Next Article in Journal
SSMA-YOLO: A Lightweight YOLO Model with Enhanced Feature Extraction and Fusion Capabilities for Drone-Aerial Ship Image Detection
Previous Article in Journal
Evaluation of Mosaic Image Quality and Analysis of Influencing Factors Based on UAVs
 
 
Article
Peer-Review Record

An Efficient Adjacent Frame Fusion Mechanism for Airborne Visual Object Detection

by Zecong Ye 1,2, Yueping Peng 1,*, Wenchao Liu 1, Wenji Yin 1, Hexiang Hao 1, Baixuan Han 1, Yanfei Zhu 1 and Dong Xiao 1,3
Reviewer 1:
Reviewer 2:
Reviewer 3: Anonymous
Submission received: 17 February 2024 / Revised: 25 March 2024 / Accepted: 6 April 2024 / Published: 7 April 2024

Round 1

Reviewer 1 Report

Comments and Suggestions for Authors

The authors proposed an efficient mechanism for frame fusion and showed the performance of this mechanism in comparison with pre-existing ones. 

I don't see any flaw in this manuscript and hence would like to suggest the journal of drone to consider this paper for publication.

Author Response

Comments and Suggestions for Authors: The authors proposed an efficient mechanism for frame fusion and showed the performance of this mechanism in comparison with pre-existing ones. I don't see any flaw in this manuscript and hence would like to suggest the journal of drone to consider this paper for publication.

Responds: Thank you very much for your recognition of my paper work! We tried our best to improve the manuscript and made some changes in the manuscript.

Reviewer 2 Report

Comments and Suggestions for Authors

 

 

summary

 

This paper proposes efficient adjacent frame fusion mechanism for small object detection with airborn images. Drone-to-drone object detection requires less complexity of the mechanism and higher accuracy then ground-to-drone object detection. With feature alignment fusion module and background subtraction module, this mechanism can maintain high accuracy but with faster speed of less calculation.

 

General concept comments

 

The motion relationship information between the adjacent frame features and the key frame features can be considered to align the features. However, Stationary object relavent with camera has no motion information. Is it possible to align correctly with the stationary object?

 

The experanental environment was held in Intel Xeon W-2245 CPU and NVIDIA RTX 3090 24G GPU. However, in real environment, the algorithm should be used in onboard computer which is not as powerful as the environment in the experiment. Experiment in downgraded onboard computer is necessary for testing the method.

 

The results shows the yolov5s in the first row of table 1. And it shows almost the same performance sith the suggesting mechanism. However, the lower line shows results of different model, which is not unified. The set of algorithm compared with the suggested method should be the same in every data.

 

Specific comments

 

In table 1, the hightlighted numbers represents the best results. However, while FPS of yolov5s is higher then the others, it is not highlighted.

 

In ablation experiment and analysis, FPS and parameter data is provided. As the

 

mathod is focused on efficiency, it is necessary to provide these results.

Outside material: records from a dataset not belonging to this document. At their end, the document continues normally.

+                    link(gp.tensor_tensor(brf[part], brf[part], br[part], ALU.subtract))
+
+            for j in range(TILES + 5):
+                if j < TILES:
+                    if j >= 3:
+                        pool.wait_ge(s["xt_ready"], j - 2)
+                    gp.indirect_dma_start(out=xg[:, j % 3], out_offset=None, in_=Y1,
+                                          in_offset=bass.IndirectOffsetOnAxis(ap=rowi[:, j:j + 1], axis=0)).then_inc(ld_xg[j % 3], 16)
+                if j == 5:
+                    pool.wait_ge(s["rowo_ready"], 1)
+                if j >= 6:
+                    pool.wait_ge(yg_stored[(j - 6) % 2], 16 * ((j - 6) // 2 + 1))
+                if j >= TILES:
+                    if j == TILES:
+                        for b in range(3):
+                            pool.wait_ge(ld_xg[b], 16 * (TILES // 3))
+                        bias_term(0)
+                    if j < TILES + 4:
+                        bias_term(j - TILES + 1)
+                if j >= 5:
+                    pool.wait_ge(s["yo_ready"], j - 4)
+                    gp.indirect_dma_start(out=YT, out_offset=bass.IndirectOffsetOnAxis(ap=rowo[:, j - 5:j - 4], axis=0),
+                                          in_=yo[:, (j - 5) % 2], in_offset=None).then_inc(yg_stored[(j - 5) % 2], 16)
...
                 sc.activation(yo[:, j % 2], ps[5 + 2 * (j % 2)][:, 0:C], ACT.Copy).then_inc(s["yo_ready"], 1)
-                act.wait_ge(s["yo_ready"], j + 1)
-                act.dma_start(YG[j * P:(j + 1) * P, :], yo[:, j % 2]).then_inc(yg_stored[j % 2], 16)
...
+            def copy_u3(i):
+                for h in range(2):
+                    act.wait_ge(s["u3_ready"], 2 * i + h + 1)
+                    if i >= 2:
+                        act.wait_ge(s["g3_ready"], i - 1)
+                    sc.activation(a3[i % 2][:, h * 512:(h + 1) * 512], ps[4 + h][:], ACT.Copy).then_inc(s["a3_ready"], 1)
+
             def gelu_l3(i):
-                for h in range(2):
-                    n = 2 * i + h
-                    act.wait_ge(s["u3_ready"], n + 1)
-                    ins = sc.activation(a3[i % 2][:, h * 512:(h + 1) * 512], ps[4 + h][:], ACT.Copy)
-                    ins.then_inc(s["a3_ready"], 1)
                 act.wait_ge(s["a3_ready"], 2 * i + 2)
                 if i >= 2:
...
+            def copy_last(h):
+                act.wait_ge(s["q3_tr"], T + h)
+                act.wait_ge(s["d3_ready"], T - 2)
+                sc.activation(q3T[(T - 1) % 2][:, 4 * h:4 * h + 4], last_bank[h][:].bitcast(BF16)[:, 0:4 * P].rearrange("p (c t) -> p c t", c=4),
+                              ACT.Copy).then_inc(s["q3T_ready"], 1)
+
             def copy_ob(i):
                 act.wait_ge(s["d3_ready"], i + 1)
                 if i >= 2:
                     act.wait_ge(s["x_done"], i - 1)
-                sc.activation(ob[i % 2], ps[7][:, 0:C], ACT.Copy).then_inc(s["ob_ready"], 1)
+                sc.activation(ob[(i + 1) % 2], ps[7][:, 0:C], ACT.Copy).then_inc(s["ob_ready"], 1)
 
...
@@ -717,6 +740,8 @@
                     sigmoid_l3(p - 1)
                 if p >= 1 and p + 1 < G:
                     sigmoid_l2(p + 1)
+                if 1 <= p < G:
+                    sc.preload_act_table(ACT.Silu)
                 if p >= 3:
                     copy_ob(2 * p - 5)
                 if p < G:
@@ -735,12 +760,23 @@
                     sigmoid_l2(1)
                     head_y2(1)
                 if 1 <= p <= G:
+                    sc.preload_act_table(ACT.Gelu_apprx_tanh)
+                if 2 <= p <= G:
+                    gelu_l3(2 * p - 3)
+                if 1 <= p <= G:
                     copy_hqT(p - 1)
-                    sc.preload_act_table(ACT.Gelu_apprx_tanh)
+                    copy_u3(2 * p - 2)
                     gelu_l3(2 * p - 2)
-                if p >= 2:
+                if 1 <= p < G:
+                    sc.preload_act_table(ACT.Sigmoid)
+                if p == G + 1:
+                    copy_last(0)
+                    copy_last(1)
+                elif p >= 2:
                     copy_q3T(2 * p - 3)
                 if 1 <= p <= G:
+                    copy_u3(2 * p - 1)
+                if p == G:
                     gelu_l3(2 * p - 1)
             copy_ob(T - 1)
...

Comments on the Quality of English Language

N/A

Author Response

Question 1: The motion relationship information between the adjacent frame features and the key frame features can be considered to align the features. However, Stationary object relative with camera has no motion information. Is it possible to align correctly with the stationary object?

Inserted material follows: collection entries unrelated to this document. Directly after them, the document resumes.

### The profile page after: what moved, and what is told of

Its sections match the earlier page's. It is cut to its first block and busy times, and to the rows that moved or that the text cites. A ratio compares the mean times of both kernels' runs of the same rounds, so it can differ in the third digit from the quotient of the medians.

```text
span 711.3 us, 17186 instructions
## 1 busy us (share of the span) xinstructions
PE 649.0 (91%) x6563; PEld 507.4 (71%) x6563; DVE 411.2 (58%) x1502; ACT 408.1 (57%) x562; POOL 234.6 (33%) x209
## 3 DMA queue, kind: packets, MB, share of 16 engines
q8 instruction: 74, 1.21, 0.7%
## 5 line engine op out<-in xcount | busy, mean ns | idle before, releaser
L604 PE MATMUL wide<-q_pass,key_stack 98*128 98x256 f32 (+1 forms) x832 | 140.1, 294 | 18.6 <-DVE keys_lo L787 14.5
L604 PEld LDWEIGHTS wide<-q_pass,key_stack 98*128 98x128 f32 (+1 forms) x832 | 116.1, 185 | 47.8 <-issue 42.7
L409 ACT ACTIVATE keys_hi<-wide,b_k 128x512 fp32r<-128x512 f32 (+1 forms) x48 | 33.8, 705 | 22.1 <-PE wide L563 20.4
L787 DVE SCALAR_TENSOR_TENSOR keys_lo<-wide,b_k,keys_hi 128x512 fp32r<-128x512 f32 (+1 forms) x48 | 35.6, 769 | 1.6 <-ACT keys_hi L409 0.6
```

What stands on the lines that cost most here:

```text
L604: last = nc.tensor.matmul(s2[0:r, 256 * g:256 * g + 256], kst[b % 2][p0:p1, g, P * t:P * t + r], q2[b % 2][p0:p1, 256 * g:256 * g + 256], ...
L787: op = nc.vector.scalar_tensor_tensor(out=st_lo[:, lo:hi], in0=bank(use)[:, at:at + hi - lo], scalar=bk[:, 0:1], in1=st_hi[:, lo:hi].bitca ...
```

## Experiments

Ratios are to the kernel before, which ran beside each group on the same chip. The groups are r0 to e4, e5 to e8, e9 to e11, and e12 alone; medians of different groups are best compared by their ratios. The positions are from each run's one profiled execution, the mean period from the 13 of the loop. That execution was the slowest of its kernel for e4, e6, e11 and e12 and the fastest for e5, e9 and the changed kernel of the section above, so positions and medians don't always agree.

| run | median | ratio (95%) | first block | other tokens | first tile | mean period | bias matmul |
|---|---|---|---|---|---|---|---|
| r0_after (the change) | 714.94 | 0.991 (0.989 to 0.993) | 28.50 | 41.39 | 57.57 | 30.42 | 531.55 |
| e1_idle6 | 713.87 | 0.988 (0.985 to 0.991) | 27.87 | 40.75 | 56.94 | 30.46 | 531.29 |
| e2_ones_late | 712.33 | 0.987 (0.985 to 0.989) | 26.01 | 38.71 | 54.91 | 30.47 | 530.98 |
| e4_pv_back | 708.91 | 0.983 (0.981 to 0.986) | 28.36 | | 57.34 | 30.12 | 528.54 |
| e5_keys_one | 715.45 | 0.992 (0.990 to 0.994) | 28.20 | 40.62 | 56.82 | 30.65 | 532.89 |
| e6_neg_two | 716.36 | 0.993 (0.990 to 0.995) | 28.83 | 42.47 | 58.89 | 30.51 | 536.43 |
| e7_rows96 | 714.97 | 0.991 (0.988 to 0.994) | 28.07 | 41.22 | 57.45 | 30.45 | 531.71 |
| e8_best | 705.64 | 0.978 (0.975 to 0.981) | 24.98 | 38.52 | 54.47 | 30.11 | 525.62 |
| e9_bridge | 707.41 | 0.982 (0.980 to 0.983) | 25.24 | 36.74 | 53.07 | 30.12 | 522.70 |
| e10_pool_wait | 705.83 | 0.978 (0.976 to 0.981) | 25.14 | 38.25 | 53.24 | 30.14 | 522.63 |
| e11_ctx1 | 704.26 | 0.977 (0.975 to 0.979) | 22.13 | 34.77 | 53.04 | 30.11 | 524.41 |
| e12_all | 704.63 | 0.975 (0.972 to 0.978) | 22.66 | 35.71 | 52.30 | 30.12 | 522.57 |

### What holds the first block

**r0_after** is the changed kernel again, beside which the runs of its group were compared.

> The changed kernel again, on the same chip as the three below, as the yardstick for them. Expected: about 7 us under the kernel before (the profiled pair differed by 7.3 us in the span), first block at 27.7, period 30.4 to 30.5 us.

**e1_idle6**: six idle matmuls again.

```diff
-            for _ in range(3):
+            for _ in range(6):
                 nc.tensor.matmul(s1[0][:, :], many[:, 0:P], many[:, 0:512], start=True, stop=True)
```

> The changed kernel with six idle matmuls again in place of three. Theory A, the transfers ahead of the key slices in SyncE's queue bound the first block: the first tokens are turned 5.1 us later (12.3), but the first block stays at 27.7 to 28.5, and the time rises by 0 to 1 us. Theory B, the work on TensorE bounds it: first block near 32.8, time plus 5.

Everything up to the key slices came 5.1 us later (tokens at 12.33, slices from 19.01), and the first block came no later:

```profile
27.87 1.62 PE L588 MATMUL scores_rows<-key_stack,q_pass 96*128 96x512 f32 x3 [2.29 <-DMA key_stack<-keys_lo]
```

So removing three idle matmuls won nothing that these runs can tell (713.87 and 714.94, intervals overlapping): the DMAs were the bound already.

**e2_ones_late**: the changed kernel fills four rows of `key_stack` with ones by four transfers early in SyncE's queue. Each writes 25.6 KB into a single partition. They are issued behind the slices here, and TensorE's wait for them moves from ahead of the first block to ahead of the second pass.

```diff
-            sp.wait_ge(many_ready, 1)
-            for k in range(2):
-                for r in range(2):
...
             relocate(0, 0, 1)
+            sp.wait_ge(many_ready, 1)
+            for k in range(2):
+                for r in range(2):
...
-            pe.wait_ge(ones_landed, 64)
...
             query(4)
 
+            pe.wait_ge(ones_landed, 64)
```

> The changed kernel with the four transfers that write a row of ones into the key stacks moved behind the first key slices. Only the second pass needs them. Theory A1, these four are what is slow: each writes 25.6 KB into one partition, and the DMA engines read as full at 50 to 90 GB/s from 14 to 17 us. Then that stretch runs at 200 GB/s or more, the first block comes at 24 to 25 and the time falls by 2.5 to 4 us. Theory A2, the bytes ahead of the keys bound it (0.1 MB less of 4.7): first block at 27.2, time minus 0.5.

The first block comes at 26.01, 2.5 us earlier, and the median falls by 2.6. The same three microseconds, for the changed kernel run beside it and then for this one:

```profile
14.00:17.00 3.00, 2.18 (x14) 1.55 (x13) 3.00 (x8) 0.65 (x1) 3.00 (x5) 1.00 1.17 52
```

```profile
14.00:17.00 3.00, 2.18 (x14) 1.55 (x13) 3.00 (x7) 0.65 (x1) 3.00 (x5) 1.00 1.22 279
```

Responds: Thank you for your comments first! We have redescribed the flaws of the Tiny Airborne Object Detection(TAD) [1]. More precisely, this method does not recognize targets whose UAV trajectory is perpendicular to the imaging plane of the camera's field of view or those that are hovering, as detailed in lines 66 to 68. Our method is able to obtain the changing state of the object for any situation, including whether it is stationary or not, because our method calculates the local similarity between the features in the keyframe and the adjacent frame. When the target is stationary, after local similarity calculation it will be found that the key frame is most similar to the features at the center of the adjacent frame, which ensures that the target in the adjacent frame is correctly aligned with the target in the key frame.

 

[1] Lyu, Y.; Liu, Z.; Li, H.; Guo, D.; Fu, Y. A Real-Time and Lightweight Method for Tiny Airborne Object Detection. In Proceedings of the Proceedings of the IEEE/CVF Conference on Computer Vision and Pattern Recognition (CVPR) Workshops, 2023, pp. 3016–3025.

 

Question 2: The experimental environment was held in Intel Xeon W-2245 CPU and NVIDIA RTX 3090 24G GPU. However, in real environment, the algorithm should be used in onboard computer which is not as powerful as the environment in the experiment. Experiment in downgraded onboard computer is necessary for testing the method.

Responds: Thank you for your comments first! As reviewer suggested that experiment in downgraded onboard computer is necessary for testing the method, experimenting and optimizing the method on an airborne computer is our next step. However, the relevant equipment has not yet been procured back, so here in the paper we have added the model calculations GFLOPs to facilitate the reader to evaluate the computational complexity of the algorithm. In this way, our method can be evaluated by comparing the FLOPs computation with those in the other paper and the corresponding FPS in the onboard computer. At the same time, we use four different resolutions (1280, 800, 640, and 480) to compare the performance of the proposed method for a trade-off between performance and throughput as detailed in lines 317 to 328.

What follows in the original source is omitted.